▸ WHAT YOU NEED TO DO
Every line in the records below with the string "version" is to be copied out.

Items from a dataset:
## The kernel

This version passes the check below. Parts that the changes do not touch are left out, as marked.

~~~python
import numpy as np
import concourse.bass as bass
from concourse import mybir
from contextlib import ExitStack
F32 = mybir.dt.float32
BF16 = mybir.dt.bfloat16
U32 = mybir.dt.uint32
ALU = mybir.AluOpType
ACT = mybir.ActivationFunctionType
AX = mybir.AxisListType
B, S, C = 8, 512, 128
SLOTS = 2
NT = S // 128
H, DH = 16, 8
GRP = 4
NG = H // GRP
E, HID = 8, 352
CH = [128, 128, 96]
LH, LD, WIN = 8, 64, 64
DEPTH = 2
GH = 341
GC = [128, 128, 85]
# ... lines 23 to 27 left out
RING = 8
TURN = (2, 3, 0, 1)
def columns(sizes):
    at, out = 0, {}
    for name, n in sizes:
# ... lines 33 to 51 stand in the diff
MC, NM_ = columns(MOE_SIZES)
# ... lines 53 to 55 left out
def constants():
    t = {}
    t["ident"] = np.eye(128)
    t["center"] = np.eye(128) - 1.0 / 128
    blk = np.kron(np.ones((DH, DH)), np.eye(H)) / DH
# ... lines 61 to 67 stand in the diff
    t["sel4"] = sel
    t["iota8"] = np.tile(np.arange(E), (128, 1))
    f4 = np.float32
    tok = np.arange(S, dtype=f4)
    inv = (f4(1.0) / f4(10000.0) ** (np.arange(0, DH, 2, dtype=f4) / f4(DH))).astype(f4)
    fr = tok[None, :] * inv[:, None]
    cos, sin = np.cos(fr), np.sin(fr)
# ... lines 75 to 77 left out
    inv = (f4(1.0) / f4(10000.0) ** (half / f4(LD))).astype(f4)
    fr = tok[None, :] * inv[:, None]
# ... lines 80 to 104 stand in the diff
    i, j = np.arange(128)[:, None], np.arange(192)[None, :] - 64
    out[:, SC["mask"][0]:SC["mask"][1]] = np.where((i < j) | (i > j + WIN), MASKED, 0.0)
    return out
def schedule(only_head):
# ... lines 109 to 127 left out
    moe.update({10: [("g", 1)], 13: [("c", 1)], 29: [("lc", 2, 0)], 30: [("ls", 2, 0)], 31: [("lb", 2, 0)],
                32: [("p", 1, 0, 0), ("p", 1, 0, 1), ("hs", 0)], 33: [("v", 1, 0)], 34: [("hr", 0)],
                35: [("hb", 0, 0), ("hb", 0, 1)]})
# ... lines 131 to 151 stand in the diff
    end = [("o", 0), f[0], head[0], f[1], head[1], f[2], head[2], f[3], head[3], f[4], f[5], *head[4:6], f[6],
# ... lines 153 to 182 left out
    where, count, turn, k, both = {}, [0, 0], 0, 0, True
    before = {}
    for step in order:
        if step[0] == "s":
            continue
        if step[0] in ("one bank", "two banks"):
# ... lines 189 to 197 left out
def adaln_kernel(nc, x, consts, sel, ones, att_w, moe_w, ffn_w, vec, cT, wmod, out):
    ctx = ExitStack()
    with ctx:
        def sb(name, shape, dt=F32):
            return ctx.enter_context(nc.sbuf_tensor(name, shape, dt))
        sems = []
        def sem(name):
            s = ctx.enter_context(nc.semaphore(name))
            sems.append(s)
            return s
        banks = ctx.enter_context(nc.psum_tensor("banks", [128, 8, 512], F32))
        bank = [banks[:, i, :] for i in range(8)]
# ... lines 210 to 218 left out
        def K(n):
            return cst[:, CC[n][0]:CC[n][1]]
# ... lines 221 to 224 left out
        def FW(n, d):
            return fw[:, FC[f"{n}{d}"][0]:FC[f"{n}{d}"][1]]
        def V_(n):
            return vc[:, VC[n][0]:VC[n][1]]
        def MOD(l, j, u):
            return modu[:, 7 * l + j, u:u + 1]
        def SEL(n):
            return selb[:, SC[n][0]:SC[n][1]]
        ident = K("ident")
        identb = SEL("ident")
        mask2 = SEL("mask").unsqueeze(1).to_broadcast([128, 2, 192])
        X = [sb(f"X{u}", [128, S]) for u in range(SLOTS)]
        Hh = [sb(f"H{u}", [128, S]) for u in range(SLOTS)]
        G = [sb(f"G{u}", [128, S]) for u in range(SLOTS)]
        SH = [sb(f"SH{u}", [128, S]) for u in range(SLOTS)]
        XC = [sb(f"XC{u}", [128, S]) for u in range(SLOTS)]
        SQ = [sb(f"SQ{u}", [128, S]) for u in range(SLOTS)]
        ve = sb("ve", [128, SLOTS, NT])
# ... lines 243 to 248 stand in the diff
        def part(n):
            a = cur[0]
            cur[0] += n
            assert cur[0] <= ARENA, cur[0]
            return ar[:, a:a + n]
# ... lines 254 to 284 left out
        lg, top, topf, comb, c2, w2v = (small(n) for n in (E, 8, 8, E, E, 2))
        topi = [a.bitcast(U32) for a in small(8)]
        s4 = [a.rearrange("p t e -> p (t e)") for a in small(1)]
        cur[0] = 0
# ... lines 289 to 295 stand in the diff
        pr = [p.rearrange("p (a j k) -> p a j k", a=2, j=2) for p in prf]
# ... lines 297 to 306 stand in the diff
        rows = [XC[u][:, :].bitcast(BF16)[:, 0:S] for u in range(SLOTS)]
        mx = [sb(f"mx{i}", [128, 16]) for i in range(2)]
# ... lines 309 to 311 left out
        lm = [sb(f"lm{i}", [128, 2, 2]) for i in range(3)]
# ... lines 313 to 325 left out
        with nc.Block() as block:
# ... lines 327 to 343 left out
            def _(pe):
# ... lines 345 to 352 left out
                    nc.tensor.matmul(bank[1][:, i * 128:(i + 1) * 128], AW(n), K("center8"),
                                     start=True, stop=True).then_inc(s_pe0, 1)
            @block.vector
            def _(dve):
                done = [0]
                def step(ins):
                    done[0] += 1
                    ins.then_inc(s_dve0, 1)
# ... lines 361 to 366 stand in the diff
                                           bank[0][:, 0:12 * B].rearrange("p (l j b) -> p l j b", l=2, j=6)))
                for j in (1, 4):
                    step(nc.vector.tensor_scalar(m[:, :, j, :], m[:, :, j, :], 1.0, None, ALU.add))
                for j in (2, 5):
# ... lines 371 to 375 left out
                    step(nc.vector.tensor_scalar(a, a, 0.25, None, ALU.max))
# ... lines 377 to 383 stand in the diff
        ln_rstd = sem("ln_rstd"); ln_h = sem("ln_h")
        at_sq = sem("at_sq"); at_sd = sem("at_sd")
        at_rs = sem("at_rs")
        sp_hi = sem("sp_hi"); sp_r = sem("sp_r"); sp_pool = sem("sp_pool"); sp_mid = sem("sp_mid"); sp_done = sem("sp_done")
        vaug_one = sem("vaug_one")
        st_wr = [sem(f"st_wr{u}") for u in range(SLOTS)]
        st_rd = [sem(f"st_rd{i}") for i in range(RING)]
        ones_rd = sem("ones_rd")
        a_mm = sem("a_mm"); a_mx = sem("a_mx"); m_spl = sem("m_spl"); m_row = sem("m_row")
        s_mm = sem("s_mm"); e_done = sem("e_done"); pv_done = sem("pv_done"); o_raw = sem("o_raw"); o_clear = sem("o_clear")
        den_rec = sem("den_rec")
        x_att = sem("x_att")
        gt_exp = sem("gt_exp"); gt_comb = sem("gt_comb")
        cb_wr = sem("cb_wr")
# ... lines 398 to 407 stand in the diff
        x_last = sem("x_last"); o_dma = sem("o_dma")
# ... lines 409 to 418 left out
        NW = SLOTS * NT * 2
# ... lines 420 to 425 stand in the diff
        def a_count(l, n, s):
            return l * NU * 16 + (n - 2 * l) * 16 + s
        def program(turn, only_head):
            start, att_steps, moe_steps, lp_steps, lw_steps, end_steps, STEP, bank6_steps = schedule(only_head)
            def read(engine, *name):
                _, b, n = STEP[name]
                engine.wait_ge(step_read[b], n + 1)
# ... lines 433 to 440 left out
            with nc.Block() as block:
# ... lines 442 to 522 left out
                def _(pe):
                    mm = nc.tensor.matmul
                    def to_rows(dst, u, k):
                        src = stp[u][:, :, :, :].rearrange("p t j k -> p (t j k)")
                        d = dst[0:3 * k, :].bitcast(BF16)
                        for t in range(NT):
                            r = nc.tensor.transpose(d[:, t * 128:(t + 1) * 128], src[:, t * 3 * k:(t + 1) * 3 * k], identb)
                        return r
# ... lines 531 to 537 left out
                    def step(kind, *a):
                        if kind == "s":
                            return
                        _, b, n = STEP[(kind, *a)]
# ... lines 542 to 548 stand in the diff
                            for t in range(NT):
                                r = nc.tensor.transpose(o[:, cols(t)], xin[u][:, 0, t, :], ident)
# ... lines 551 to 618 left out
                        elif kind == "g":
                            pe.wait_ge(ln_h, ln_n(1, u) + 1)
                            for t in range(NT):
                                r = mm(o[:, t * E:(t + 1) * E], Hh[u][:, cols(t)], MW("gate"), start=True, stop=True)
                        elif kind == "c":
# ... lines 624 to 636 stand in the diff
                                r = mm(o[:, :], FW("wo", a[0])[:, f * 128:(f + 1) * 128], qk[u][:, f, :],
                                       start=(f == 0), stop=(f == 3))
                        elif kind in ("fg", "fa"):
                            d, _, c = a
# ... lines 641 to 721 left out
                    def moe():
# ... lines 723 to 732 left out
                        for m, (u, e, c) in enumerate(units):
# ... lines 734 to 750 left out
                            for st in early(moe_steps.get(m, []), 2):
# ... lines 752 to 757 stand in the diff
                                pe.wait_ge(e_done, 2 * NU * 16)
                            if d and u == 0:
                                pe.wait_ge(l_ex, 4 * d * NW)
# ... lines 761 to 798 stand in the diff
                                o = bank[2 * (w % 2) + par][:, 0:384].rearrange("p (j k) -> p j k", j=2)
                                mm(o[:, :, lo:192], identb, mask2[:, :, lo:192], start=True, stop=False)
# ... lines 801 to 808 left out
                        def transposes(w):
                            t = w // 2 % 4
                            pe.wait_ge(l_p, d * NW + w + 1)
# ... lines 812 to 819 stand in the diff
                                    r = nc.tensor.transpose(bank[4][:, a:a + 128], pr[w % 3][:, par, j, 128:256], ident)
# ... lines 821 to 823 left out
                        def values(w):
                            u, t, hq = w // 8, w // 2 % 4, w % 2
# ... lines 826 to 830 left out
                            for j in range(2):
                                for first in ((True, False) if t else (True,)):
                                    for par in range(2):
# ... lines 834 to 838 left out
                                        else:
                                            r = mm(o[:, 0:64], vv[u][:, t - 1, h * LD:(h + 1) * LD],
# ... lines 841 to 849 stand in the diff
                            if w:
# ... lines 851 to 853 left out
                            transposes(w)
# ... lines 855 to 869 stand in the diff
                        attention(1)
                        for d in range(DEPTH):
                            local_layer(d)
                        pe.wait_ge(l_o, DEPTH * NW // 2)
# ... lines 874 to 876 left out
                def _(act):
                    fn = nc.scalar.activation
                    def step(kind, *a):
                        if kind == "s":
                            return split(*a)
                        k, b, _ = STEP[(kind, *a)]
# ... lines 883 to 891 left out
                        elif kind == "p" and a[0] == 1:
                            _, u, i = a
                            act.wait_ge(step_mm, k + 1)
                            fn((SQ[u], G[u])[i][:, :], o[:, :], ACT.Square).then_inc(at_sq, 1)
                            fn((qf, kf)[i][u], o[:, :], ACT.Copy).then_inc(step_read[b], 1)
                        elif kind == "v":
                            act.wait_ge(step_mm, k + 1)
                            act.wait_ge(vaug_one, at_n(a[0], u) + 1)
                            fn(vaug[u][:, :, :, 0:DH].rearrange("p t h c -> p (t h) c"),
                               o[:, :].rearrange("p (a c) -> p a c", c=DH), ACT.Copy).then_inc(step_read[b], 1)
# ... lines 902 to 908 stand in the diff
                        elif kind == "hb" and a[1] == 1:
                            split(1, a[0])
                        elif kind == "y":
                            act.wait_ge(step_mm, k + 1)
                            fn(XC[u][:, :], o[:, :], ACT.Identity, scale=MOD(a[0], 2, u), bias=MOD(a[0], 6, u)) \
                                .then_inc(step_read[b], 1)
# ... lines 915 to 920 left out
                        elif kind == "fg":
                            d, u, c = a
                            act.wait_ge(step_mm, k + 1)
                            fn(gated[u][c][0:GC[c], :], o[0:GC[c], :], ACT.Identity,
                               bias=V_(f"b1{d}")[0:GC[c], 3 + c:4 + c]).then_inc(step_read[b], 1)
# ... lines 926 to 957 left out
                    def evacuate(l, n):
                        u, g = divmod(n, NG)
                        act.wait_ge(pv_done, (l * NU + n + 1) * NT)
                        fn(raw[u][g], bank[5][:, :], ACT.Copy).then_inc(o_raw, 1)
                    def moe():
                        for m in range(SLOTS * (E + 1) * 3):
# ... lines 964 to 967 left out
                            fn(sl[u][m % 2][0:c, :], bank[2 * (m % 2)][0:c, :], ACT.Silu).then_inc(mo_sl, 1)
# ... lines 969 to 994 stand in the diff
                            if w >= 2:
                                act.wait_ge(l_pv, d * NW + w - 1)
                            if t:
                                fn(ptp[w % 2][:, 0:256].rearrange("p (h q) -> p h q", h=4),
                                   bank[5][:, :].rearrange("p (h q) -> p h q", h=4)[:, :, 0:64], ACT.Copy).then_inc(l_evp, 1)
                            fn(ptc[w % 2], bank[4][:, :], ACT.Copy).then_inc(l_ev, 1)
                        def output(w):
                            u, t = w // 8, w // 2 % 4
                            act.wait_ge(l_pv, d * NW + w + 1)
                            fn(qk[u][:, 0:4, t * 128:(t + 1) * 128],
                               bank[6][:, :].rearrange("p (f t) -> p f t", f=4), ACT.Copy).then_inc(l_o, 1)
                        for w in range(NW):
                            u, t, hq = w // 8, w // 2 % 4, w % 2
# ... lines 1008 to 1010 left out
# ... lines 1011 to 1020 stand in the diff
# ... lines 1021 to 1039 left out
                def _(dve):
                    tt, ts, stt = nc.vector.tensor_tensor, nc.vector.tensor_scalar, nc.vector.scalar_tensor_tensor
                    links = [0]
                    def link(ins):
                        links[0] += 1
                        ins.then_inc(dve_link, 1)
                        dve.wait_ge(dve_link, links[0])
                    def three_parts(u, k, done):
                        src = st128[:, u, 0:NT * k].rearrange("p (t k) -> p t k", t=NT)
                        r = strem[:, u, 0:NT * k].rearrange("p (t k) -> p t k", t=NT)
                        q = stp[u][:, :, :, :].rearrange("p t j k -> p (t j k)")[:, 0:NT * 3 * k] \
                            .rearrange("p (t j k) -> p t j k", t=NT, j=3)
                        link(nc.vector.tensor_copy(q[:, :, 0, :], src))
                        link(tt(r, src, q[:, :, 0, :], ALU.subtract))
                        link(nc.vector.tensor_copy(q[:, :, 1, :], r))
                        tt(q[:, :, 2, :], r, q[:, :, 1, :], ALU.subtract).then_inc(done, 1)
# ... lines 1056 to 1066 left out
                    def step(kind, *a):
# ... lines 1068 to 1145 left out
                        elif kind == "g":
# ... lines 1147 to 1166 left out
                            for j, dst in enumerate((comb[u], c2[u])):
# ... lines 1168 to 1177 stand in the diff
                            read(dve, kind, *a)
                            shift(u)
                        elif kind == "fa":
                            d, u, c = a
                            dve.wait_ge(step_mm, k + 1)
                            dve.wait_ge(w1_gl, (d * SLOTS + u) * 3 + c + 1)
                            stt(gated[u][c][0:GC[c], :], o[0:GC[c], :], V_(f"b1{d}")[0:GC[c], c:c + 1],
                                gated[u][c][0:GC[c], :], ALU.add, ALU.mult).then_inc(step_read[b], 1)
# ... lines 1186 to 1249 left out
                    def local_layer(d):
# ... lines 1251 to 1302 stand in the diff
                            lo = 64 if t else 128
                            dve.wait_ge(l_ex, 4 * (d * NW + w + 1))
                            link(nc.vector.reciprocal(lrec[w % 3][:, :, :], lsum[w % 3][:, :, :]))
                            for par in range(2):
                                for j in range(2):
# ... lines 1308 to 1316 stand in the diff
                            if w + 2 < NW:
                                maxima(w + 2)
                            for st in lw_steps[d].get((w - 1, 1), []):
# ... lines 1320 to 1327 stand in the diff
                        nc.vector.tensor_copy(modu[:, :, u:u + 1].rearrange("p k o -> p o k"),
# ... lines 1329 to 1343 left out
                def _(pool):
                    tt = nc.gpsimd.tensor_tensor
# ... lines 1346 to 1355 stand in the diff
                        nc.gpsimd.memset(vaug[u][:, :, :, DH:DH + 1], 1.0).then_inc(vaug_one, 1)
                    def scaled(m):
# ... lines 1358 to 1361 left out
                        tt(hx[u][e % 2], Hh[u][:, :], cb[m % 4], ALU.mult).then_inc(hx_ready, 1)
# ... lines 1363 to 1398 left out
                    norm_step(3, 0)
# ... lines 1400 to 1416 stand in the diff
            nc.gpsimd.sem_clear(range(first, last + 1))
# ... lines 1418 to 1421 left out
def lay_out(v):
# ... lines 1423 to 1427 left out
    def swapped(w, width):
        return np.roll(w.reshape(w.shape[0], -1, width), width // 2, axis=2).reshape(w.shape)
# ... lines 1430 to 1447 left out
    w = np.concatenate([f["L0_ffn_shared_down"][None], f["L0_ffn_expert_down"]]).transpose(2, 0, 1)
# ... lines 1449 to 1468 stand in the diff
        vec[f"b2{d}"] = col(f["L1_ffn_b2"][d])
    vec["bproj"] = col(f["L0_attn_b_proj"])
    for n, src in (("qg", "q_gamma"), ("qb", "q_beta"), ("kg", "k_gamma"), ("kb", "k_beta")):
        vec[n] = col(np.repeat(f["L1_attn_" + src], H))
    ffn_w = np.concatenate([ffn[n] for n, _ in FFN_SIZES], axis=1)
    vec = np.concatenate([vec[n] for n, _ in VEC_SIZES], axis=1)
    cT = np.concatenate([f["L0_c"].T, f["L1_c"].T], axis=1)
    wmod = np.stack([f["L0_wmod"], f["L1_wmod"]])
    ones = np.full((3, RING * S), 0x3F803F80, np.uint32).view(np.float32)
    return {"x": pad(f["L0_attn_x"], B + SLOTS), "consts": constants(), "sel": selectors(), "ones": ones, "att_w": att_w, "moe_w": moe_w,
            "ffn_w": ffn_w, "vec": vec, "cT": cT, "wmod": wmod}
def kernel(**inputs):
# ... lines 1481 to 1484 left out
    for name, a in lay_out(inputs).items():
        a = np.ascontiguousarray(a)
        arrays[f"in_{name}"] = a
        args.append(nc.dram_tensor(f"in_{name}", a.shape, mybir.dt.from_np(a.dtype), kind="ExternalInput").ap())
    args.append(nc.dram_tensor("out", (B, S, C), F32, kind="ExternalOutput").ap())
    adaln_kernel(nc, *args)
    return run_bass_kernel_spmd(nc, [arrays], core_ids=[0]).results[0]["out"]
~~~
==
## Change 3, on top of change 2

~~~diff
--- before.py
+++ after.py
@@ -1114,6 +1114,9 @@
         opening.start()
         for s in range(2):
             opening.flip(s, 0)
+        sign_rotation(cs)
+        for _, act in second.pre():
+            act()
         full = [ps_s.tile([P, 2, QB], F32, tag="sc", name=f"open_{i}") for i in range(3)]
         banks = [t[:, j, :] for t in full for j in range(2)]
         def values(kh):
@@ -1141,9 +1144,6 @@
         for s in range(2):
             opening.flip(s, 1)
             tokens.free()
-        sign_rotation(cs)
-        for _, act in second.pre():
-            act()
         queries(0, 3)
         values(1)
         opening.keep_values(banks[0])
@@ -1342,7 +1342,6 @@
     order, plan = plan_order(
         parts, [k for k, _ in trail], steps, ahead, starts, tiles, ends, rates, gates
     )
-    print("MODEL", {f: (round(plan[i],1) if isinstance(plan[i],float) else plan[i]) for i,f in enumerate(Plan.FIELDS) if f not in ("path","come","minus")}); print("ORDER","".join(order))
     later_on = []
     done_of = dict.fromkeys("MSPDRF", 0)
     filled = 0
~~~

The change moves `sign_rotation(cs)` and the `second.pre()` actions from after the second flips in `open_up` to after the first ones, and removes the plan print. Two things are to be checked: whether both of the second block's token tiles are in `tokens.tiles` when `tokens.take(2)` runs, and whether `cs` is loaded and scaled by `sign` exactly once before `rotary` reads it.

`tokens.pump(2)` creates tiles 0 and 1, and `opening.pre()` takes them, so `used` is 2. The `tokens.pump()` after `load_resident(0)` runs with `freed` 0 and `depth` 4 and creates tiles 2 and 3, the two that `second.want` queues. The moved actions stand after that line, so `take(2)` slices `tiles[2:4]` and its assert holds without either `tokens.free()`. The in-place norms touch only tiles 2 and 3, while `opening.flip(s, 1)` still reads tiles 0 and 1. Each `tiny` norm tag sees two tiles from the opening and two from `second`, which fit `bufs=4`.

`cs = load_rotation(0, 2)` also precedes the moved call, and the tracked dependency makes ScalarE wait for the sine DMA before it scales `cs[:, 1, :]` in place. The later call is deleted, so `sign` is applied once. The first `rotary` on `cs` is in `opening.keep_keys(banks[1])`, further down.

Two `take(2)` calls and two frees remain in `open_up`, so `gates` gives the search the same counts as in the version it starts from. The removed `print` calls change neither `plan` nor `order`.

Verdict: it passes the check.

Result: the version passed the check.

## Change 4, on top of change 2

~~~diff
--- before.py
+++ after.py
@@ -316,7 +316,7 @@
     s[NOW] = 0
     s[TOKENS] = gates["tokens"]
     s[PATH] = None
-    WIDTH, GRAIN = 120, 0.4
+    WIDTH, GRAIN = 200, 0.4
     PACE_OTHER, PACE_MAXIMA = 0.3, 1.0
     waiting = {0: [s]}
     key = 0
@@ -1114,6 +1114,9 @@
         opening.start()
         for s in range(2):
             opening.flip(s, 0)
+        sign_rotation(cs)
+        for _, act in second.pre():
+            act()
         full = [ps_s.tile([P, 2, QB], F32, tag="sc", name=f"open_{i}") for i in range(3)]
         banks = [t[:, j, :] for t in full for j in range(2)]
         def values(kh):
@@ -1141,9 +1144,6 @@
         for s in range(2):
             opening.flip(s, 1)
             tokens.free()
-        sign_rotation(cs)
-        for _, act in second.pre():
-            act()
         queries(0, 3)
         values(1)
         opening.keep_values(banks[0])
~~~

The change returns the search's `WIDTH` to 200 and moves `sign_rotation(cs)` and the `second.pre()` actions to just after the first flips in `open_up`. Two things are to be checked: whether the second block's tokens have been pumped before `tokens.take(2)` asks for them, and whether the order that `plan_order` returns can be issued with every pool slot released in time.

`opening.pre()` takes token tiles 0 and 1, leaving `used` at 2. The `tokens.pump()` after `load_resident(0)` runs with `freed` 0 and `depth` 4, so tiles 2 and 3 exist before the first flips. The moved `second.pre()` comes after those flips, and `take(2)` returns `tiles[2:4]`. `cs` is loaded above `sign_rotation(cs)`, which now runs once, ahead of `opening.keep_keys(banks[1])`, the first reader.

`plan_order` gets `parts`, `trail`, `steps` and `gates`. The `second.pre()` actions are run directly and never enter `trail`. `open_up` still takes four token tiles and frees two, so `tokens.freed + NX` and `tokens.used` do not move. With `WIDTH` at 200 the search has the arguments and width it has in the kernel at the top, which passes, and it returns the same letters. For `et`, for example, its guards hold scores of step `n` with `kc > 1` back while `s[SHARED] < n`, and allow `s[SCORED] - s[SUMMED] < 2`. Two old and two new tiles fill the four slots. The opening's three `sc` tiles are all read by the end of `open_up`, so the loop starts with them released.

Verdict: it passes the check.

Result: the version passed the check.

▸ EXERCISE RESPONSE
This version passes the check below. Parts that the changes do not touch are left out, as marked.
Two `take(2)` calls and two frees remain in `open_up`, so `gates` gives the search the same counts as in the version it starts from. The removed `print` calls change neither `plan` nor `order`.
Result: the version passed the check.
Result: the version passed the check.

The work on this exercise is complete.